A few posts ago-we shared Jim Ryser’s success story of overcoming addiction and empowering himself to teach and counsel others. If you missed that post you can see it HERE. The cycle is so true. I don’t think I can honestly think of anyone that doesn’t have addiction to overcome. Negative thinking, food, chemicals, exercise, self-abuse are only a few that we encounter daily. Dee has been struggling with her issues with sugar and she writes—
I’ve been contemplating addiction the past few days, considering the cycle of the way that people deal with emotional discomfort by masking pain through the consumption of _________ (fill in the blank). I have filled my blank in with food. Last night I became so angry at a situation in my home that it took everything in me to not eat or drink. Food (and chemicals) distract us. Even if these crutches of ours are not mind altering, they are always mood altering.

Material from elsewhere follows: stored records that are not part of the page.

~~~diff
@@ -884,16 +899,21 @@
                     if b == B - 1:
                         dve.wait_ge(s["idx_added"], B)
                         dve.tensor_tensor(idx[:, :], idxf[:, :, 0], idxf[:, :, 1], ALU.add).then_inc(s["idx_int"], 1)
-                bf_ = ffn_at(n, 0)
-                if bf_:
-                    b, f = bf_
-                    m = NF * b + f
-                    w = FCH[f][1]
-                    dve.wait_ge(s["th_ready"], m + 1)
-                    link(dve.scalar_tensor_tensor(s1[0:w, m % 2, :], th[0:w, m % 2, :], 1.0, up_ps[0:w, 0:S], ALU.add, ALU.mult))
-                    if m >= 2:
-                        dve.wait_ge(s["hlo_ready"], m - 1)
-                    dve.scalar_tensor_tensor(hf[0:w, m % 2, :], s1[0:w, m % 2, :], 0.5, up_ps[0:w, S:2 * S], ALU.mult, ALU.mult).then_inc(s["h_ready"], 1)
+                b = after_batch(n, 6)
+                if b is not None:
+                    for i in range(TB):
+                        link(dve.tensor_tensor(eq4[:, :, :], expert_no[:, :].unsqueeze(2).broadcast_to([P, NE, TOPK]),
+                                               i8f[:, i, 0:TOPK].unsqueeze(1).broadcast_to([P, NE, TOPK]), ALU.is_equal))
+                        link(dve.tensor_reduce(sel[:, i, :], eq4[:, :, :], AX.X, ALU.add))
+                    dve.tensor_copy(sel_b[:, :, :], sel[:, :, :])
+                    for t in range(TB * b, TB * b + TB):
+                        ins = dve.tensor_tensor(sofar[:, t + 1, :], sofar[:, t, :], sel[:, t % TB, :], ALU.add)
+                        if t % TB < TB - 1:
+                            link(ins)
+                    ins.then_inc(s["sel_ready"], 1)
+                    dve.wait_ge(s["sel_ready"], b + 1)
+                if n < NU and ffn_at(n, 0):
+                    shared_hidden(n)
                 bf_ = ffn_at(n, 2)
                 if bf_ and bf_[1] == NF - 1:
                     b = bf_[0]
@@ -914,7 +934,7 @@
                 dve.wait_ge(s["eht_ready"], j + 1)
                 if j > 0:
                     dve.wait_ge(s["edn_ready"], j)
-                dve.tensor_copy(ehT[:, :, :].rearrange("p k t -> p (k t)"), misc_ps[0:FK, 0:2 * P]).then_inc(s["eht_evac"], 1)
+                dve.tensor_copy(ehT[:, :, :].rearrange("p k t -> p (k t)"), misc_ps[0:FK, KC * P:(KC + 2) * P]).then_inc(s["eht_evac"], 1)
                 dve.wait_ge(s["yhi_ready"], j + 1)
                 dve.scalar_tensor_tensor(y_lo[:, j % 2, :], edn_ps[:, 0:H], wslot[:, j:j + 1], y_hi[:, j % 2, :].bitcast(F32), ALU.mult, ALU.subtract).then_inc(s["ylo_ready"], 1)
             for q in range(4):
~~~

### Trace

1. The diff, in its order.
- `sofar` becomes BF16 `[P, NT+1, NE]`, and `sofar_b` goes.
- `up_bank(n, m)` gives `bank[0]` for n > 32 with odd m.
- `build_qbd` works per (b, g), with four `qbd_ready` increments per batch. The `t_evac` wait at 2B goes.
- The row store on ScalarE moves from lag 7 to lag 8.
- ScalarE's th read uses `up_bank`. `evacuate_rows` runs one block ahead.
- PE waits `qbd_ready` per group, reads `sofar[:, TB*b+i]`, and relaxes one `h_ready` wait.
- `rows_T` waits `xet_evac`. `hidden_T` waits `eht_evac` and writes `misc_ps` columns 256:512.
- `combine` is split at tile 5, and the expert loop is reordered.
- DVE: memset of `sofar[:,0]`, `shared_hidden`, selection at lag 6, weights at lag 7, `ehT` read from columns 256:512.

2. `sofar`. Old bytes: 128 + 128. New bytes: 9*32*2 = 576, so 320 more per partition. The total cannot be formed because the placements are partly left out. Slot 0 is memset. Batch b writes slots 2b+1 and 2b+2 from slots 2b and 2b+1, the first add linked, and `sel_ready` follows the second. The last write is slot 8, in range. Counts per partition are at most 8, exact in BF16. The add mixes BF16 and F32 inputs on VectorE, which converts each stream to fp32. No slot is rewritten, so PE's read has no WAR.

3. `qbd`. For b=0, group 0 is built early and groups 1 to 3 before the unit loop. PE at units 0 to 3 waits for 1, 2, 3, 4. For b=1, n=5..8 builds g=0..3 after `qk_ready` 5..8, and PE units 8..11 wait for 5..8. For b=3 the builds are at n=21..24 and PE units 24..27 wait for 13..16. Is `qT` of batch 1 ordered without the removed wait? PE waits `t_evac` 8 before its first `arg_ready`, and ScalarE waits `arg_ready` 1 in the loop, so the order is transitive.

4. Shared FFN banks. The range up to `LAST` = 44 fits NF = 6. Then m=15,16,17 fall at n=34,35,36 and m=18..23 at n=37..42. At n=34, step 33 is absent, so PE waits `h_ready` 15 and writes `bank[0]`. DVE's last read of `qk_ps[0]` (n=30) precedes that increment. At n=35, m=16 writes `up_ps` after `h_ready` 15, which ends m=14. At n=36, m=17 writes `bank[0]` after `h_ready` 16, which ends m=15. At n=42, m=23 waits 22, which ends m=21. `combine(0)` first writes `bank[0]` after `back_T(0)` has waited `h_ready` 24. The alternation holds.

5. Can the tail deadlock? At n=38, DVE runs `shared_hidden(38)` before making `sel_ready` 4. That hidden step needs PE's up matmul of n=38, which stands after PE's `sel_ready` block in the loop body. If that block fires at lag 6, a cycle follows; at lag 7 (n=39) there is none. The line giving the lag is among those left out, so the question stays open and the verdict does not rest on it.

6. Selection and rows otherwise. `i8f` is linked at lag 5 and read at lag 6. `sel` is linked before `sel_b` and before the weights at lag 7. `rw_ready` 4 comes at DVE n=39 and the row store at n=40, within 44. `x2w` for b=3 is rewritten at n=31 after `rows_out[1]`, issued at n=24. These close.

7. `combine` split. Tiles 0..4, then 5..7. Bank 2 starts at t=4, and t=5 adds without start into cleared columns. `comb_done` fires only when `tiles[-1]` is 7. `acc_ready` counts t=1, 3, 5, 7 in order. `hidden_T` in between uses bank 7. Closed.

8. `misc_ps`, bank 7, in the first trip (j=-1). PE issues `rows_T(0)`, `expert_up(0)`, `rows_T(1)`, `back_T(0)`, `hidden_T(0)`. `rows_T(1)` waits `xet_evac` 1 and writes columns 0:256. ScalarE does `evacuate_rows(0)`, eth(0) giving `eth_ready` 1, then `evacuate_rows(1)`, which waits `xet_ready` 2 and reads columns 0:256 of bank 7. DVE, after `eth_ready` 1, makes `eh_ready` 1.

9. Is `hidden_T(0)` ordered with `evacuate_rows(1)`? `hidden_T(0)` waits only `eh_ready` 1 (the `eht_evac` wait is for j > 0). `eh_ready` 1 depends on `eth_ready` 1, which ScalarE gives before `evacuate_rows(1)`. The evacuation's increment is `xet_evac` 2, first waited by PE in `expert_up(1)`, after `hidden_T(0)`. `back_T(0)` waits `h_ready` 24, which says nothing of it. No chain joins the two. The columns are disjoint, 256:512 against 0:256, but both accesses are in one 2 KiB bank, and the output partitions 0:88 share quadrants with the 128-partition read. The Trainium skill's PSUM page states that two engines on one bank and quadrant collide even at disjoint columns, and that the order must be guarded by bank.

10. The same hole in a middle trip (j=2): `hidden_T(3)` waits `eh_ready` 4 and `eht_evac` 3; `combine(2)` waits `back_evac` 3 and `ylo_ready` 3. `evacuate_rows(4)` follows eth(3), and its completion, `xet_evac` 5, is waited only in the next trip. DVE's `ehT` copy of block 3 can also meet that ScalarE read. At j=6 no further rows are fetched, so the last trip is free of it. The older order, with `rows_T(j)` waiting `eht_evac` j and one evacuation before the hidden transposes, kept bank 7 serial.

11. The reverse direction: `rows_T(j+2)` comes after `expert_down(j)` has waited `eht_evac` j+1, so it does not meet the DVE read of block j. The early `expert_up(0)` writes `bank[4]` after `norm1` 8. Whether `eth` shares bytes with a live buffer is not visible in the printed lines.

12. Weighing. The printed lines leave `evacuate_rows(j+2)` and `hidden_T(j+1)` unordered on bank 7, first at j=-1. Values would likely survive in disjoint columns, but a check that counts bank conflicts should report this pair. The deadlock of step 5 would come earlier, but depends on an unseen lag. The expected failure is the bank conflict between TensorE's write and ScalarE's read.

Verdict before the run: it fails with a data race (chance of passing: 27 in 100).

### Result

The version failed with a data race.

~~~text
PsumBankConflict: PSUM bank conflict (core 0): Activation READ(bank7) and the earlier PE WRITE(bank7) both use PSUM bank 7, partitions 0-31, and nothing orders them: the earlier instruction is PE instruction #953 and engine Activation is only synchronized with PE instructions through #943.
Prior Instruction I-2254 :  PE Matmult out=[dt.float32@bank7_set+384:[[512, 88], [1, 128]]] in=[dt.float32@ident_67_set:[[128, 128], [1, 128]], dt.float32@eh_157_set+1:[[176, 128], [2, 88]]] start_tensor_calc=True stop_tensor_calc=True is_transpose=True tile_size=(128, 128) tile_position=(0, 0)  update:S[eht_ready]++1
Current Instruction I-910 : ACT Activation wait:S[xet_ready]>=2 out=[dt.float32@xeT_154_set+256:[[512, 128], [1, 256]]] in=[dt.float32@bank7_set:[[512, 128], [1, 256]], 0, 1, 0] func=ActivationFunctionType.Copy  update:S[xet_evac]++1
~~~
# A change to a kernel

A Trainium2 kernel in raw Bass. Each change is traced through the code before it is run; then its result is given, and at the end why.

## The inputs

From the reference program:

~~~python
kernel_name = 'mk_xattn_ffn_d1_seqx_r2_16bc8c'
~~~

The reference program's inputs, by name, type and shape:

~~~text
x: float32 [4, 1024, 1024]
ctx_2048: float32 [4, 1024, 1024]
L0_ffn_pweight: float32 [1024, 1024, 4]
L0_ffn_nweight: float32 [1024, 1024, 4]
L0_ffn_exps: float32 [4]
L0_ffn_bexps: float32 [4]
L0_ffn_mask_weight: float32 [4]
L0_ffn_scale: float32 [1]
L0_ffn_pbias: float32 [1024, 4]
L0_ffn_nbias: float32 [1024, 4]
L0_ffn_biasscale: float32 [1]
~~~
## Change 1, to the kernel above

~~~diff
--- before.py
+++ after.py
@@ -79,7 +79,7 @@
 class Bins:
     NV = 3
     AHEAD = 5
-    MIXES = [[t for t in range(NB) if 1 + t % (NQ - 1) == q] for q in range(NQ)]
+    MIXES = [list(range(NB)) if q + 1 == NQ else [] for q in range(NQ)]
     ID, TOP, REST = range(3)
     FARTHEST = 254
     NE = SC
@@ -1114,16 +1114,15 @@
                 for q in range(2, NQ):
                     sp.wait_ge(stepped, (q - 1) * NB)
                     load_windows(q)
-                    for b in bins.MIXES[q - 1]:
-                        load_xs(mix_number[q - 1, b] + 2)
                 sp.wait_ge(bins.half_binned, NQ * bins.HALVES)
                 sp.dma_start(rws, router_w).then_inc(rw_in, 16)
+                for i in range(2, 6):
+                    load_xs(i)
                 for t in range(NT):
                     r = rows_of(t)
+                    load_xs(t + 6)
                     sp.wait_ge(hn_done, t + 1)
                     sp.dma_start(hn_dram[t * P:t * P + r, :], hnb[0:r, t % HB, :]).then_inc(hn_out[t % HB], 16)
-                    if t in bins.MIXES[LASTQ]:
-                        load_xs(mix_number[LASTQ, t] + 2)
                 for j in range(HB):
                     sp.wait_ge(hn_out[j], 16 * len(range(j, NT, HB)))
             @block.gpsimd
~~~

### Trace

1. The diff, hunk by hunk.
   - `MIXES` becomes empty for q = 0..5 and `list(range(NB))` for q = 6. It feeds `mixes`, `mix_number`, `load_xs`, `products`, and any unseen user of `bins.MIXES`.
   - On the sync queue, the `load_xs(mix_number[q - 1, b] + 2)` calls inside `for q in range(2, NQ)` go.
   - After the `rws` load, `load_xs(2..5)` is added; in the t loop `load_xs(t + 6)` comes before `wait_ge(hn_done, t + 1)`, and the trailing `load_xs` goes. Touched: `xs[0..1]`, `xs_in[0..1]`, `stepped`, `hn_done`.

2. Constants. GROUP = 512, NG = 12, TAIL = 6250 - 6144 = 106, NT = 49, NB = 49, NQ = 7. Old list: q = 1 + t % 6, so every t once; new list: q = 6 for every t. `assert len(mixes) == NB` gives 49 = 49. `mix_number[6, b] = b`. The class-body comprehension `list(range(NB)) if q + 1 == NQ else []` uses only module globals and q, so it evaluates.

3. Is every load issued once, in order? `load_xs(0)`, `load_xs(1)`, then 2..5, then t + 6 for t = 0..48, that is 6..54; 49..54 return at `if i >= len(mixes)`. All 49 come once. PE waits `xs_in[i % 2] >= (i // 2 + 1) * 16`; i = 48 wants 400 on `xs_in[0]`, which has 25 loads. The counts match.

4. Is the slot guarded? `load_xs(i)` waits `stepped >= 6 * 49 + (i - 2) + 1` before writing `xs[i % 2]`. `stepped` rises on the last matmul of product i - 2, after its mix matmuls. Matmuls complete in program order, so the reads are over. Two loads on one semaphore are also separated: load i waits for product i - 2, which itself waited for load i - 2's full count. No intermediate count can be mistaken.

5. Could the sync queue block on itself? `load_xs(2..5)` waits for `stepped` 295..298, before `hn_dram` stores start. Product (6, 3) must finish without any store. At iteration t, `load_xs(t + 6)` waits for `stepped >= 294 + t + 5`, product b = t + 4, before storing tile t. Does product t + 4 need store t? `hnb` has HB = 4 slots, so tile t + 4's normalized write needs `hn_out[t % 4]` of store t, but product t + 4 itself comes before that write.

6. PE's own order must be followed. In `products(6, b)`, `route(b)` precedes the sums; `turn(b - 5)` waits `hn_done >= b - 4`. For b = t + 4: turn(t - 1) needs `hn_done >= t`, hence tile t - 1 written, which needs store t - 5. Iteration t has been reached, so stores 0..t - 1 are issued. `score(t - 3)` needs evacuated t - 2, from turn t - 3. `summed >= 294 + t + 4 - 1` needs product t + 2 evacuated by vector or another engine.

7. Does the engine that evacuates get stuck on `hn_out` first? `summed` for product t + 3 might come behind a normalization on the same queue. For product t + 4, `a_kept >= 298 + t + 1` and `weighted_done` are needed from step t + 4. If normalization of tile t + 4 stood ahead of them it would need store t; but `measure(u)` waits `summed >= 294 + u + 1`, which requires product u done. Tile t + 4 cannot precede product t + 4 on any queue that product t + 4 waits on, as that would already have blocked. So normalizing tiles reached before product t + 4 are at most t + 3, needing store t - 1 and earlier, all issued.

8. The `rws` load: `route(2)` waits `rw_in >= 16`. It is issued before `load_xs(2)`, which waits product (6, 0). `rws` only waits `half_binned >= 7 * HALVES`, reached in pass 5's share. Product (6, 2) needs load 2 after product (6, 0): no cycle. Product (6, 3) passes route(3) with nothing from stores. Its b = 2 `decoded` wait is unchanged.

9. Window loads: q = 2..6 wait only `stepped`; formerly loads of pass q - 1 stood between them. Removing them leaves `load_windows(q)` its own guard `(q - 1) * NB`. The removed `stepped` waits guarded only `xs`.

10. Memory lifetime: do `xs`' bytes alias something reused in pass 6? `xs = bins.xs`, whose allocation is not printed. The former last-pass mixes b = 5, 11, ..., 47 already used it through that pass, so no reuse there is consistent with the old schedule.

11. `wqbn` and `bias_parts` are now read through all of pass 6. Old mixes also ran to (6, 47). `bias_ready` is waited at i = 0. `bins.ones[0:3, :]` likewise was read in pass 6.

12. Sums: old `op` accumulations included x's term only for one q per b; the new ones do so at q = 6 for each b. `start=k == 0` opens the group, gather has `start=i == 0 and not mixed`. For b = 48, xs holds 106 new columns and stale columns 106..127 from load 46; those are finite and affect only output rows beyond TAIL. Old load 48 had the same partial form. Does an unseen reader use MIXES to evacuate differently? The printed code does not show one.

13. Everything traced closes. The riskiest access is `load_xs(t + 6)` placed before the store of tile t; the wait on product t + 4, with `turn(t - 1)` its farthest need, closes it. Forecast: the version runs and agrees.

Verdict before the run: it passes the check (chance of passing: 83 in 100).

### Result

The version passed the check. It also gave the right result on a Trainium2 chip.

It is easy for me to look at that circle of addiction with alcohol or drugs because I am thankfully not addicted to those things. I see that people feel pain, use things to not feel pain temporarily, physical effects wear off, pain comes back, need for another drink/dose. The routine never stops until the issue is worked through and dealt with in a more healthy and productive manner.
But then I look at my addiction, which is food, and because this is closer to home, it’s hard to see as clearly how to break the chain. One technique that I think works for many people is to write down their emotions and food-related impulses. This one for me last night was clear as could be. I was about to go to sleep and didn’t feel the least bit hungry. After the chaos subsided a bit, I walked into the kitchen for the sole purpose of finding the worst possible food choice on hand to consume quickly and mindlessly. Thankfully, I realized the irrelevance of how eating would make me happy and I turned myself around. What did make me happy, this morning, was seeing an overall seven pound weight loss on the scale for the month of August.
This long-term reward will ultimately be more gratifying that a bag of Doritos would have been last night.